Ich hoffe, sie hat ihn mitgenommen, dachte Stilton.
»Haben Sie ihn mitgenommen?«
»Wen?
»Den Nerz? Letztens?«
Olivia hatte angerufen, als Stilton im Zentrum der Stadtmission stand. Er versuchte, ein paar neue Kleider für sich zu finden. Die alten waren ziemlich blutverschmiert.
»Nein«, sagte sie.
»Warum nicht?«
»Wie geht es Ihnen?«
»Warum haben Sie ihn nicht mitgenommen?«
»Er wollte zu Fuß gehen.«
Unsinn, dachte Stilton. Wahrscheinlich waren sie schon einen halben Meter von der Tür entfernt aneinandergeraten. Er wusste nur zu gut, wie der Nerz manchmal sein konnte, und das Wenige, was er von Rönning gesehen hatte, sagte ihm, dass das nichts für sie war.
»Was wollen Sie?«, fragte er. »Ich habe gedacht, wir wären fertig miteinander.«
»Erinnern Sie sich noch an das, was ich Ihnen im Wohnwagen von meinem Besuch auf Nordkoster erzählt habe, von einem Mann, der dort aufgetaucht ist, erst oben am Ufer und dann bei meiner Hütte?«
»Ja. Und?«
Olivia erzählte, was sie nur zehn Minuten vorher auf einer Nachrichtenseite im Internet gesehen und ihr Herz zum Pochen gebracht hatte.
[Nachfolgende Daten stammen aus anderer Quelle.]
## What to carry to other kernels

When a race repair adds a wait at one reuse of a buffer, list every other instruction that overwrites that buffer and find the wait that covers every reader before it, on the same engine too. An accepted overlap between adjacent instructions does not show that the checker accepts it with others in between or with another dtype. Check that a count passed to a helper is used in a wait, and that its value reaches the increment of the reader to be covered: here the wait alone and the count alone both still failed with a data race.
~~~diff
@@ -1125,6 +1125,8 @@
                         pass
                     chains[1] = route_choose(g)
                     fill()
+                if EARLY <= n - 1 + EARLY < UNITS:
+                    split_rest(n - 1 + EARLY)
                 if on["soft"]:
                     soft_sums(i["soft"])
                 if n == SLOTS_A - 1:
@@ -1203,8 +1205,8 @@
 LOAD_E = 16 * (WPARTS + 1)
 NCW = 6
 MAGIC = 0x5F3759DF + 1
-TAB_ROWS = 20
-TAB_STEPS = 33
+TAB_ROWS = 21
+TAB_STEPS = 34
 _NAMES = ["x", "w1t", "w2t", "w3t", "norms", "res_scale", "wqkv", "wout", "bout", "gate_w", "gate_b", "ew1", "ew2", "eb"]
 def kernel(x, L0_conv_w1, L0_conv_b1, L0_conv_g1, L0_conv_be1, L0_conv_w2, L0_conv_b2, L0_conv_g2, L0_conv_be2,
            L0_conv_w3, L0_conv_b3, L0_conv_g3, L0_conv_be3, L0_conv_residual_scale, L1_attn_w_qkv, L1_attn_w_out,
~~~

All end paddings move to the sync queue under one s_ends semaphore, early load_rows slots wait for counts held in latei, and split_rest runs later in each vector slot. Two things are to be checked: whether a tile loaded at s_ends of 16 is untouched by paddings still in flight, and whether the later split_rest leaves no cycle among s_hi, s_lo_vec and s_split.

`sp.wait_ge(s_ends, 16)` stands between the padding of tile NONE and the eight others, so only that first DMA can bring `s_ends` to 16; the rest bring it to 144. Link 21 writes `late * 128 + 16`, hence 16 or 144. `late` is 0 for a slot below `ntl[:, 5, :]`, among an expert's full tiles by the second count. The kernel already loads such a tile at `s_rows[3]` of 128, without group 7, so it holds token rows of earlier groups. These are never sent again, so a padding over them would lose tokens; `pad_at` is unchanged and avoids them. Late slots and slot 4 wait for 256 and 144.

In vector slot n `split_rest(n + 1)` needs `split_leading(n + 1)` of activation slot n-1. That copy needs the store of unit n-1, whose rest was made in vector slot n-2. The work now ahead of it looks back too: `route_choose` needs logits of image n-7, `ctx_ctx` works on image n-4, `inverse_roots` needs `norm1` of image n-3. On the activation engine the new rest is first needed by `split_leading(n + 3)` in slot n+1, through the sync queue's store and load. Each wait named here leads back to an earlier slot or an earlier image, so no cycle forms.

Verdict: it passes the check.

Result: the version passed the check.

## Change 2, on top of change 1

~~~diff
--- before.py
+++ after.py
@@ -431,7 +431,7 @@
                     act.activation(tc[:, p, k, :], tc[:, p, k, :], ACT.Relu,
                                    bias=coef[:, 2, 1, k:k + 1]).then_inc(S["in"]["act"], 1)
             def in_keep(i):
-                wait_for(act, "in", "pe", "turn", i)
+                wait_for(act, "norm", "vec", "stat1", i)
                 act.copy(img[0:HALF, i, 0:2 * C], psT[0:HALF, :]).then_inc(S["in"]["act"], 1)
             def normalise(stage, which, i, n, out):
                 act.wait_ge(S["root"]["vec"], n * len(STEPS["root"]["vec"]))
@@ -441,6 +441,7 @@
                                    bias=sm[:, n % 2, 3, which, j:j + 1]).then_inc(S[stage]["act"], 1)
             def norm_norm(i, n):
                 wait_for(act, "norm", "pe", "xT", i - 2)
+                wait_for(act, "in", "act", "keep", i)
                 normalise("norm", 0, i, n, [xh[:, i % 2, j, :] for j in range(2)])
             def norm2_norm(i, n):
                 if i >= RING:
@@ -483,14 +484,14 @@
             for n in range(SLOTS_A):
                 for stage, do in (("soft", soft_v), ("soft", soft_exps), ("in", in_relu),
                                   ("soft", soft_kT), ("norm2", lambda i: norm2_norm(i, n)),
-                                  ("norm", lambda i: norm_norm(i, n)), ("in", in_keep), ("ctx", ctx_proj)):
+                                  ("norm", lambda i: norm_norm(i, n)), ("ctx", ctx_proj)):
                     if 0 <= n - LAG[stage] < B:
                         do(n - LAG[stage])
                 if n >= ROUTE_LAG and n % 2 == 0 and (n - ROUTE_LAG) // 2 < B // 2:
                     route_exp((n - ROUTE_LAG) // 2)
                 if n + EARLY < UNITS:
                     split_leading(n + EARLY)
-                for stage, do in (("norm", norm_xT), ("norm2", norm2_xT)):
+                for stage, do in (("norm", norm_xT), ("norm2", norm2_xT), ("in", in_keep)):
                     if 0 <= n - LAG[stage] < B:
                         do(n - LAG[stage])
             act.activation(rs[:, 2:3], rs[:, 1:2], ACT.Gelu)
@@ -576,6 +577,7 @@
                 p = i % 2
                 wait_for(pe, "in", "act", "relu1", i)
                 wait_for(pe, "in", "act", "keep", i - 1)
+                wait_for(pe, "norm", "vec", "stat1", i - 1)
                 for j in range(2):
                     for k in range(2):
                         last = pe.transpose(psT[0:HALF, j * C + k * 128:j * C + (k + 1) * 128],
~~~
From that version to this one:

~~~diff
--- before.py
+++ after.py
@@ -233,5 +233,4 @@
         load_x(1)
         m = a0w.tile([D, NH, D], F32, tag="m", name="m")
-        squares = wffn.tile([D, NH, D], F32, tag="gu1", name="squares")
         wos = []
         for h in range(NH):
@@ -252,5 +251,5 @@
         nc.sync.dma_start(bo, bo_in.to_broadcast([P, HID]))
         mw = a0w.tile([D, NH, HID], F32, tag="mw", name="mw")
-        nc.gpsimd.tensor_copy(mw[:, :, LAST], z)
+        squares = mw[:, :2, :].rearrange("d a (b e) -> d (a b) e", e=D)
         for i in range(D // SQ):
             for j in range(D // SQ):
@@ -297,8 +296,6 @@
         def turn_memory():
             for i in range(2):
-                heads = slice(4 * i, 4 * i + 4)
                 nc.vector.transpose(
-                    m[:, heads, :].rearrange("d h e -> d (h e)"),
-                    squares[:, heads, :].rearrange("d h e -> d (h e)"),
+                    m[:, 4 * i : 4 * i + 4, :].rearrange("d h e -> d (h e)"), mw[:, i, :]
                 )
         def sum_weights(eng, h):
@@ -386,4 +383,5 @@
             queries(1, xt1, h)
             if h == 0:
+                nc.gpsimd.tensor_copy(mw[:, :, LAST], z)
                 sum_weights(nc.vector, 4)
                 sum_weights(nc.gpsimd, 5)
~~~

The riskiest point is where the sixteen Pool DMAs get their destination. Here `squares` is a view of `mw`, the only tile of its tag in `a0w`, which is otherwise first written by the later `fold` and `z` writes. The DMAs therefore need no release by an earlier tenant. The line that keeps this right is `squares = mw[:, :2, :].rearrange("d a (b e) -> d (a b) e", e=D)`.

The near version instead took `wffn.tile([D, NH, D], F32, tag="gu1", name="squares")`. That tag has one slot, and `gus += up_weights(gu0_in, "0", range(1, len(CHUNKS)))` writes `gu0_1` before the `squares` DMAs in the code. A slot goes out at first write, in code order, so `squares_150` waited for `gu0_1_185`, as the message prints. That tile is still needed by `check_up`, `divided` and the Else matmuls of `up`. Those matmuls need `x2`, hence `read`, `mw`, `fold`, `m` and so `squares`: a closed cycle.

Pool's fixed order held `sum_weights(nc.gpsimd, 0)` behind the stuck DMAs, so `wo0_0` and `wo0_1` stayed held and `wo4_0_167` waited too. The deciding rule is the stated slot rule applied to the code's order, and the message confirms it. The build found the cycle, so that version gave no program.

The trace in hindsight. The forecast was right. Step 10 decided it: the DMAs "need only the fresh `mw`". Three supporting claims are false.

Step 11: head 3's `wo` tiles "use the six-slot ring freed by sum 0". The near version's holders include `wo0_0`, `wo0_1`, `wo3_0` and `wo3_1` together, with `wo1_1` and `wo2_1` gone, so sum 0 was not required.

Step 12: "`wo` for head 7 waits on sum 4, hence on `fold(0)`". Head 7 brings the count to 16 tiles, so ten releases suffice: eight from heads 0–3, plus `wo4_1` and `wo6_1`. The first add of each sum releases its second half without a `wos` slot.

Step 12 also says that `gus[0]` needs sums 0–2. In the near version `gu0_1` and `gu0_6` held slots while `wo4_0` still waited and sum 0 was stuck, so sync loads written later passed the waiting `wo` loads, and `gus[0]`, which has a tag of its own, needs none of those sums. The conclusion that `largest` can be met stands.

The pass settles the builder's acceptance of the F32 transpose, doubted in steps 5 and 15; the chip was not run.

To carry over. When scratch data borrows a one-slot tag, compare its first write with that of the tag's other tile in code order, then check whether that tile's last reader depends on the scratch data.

Als sie fertig war, sagte Stilton: »Das müssen sie demjenigen erzählen, der die Ermittlungen in dem Mordfall leitet.«
*
Die Frau, die in dem Mordfall die Ermittlungen leitete, saß dem früheren Kompagnon des ermordeten Nils Wendt in einer Lobby im zweiten Stock des Bürogebäudes am Sveavägen gegenüber. Magnuson hatte ihr zehn Minuten zugebilligt. Danach müsse er dringend in eine Besprechung, hatte er behauptet. Mette Olsäter kam direkt zur Sache.